20 maart 2022

Jens Vern - Nevenschade (2021)

Over batches, identifiers en microchips




(Door Peter Kuijt)


Twee jaar geleden, aan het begin van de coronacrisis, vroeg De Spanningsblog aan een aantal thrillerschrijvers of de pandemie inspiratie zou kunnen zijn voor een volgend boek. De meeste auteurs waren daar huiverig voor of hadden al een virusthriller geschreven, Tomas Ross won met Bèta er zelfs een Gouden Strop mee. Jens Vern pakte de handschoen wél op en gebruikte corona als vehikel om zijn tweede spannende boek, Nevenschade, te publiceren. 

Jens Vern
, pseudoniem van Hebban-baas Sander Verheijen, schrijft in het nawoord van Nevenschade dat hij geen complotdenker is, maar er wel een zwak voor heeft. 'De beste complottheorieën zijn verhalen waarvan ik smul.' In zijn boek komt een complot van heb ik jou daar voor, maar bewandelen de helden wél een lange weg (met hier en daar enkele doodlopende zijstraatjes) om daar achter te komen.

Het duurt een kleine anderhalf jaar voordat Nederland herstelt van een explosieve virusuitbraak. Dankzij een deal die minister-president Koenen heeft gesloten met een Amerikaanse farmaceut, kan er een succesvol vaccinatieprogramma op touw worden gezet. Maar de hele kleine lettertjes onder dat contract bevatte een bijvangst die nogal op gespannen voet staat met de privacyregels. Nevenschade, zoals Vern dat noemt. 

De drie hoofdrolspelers in Nevenschade zijn ziekenhuisarts Mark van Dinter, onderzoeksjournalist Matthew Dawson en vertaalster Sarah van der Horst. De arts krijg Koenens rechterhand Alex van Casteren op zijn operatietafel, die zwaargewond raakt bij een motorongeluk. De operatie slaagt, maar de patiënt knijpt er onder verdachte omstandigheden toch voorgoed tussenuit. De journalist komt een paar verdachte sterfgevallen op het spoor en de vertaalster ontdekt informatie over het virus die geheim had moeten blijven. De drie gaan op eigen houtje op zoek naar wat er werkelijk gebeurd is, komen in elkaars vaarwater terecht en besluiten te gaan samenwerken. 
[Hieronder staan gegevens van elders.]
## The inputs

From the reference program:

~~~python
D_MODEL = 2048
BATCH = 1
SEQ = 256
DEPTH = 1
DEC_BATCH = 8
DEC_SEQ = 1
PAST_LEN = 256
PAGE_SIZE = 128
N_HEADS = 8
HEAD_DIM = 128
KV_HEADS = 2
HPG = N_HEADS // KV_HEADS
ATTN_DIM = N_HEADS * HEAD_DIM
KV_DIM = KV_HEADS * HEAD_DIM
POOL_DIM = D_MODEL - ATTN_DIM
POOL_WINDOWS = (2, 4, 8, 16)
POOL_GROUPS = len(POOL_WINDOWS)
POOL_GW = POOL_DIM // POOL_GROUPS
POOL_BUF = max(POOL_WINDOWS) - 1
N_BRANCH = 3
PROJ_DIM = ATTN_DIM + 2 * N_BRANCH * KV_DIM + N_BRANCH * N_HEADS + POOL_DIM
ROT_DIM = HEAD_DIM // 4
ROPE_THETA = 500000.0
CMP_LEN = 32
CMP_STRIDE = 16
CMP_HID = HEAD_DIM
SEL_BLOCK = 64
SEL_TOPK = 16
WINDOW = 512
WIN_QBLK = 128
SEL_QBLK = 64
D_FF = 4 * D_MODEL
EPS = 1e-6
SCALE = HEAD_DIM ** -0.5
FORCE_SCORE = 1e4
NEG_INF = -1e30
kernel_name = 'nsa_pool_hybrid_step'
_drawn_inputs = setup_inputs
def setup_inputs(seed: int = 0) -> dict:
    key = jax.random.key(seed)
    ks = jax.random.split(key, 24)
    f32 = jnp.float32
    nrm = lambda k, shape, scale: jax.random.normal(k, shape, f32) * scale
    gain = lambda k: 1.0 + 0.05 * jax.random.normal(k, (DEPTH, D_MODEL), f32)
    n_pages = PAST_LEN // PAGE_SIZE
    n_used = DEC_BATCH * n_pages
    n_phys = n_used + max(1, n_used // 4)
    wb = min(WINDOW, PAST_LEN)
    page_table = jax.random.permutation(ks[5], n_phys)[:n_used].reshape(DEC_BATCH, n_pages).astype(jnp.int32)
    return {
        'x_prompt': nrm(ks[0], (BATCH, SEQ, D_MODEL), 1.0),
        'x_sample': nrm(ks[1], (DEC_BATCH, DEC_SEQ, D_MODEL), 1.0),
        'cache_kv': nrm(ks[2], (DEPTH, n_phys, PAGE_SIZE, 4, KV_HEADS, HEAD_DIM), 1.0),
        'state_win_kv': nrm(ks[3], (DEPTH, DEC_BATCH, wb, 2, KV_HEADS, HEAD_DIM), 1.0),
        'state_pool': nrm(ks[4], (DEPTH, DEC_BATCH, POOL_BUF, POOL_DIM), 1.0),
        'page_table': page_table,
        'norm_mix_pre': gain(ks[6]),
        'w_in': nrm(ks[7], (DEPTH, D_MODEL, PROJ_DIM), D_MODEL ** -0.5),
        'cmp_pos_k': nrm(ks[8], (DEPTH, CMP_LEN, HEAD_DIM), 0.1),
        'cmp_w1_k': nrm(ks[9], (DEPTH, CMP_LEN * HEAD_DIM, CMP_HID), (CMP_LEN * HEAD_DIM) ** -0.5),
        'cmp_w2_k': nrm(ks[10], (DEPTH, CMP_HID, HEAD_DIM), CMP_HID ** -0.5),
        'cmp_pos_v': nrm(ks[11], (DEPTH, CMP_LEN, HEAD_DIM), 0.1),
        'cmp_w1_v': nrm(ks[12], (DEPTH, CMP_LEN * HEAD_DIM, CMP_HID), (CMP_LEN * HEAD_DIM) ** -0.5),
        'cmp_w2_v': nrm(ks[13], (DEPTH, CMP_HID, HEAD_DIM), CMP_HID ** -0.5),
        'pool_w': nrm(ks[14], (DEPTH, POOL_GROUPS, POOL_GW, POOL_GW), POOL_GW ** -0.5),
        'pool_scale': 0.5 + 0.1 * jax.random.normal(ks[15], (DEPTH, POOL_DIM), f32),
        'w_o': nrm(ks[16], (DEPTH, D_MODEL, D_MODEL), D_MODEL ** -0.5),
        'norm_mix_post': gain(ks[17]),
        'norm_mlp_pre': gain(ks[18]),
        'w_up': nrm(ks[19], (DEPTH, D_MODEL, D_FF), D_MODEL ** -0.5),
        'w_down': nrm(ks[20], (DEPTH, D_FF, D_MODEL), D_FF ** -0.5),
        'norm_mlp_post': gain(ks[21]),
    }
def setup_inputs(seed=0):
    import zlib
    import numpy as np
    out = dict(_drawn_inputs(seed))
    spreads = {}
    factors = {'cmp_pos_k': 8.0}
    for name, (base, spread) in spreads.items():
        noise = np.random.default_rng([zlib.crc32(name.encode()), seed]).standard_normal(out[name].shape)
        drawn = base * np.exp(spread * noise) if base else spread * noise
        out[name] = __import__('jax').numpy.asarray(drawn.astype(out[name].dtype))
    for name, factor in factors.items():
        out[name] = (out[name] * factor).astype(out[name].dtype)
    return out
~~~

Vern weet dat met korte hoofdstukken het verhaal snelheid krijgt: hij heeft er 77 voor nodig om tot een explosieve finale te komen. Daarvoor heeft hij met een knipoog feiten en feitjes uit de 'coronawerkelijkheid' geleend om zijn verhaal een actueel tintje te geven. Er is sprake van een app die als virustracker fungeert, er zijn wekelijks protesten die uit de hand lopen, gsm-zendmasten gaan op in vlammen en er is zelfs een rapper die allerlei onheil over het virus verkondigt.

Vern heeft na De macht van K. met Nevenschade opnieuw een knap staaltje werk afgeleverd. Het verhaal is geloofwaardig genoeg om af en toe te verzuchten: het zou zo maar eens kunnen... Het taalgebruik is doeltreffend, dialogen zijn dik in orde. Enig punt van kritiek is dat de drie hoofdrolspelers niet echt helemaal tot leven komen. Deze lezer had wat moeite om zich met hen te identificeren. Nog iets meer warmbloedigheid zou geen kwaad hebben gekund. En in de finale vallen veelvuldig termen als batches, identifiers, microchips en uploadsnelheden. Het zou een digibeet - als deze recensent - kunnen afschrikken.

Al met al is het toe te juichen als Vern overweegt een derde thriller te schrijven. 

Jens Vern - Nevenschade. Uitgeverij Volt, 327 pag.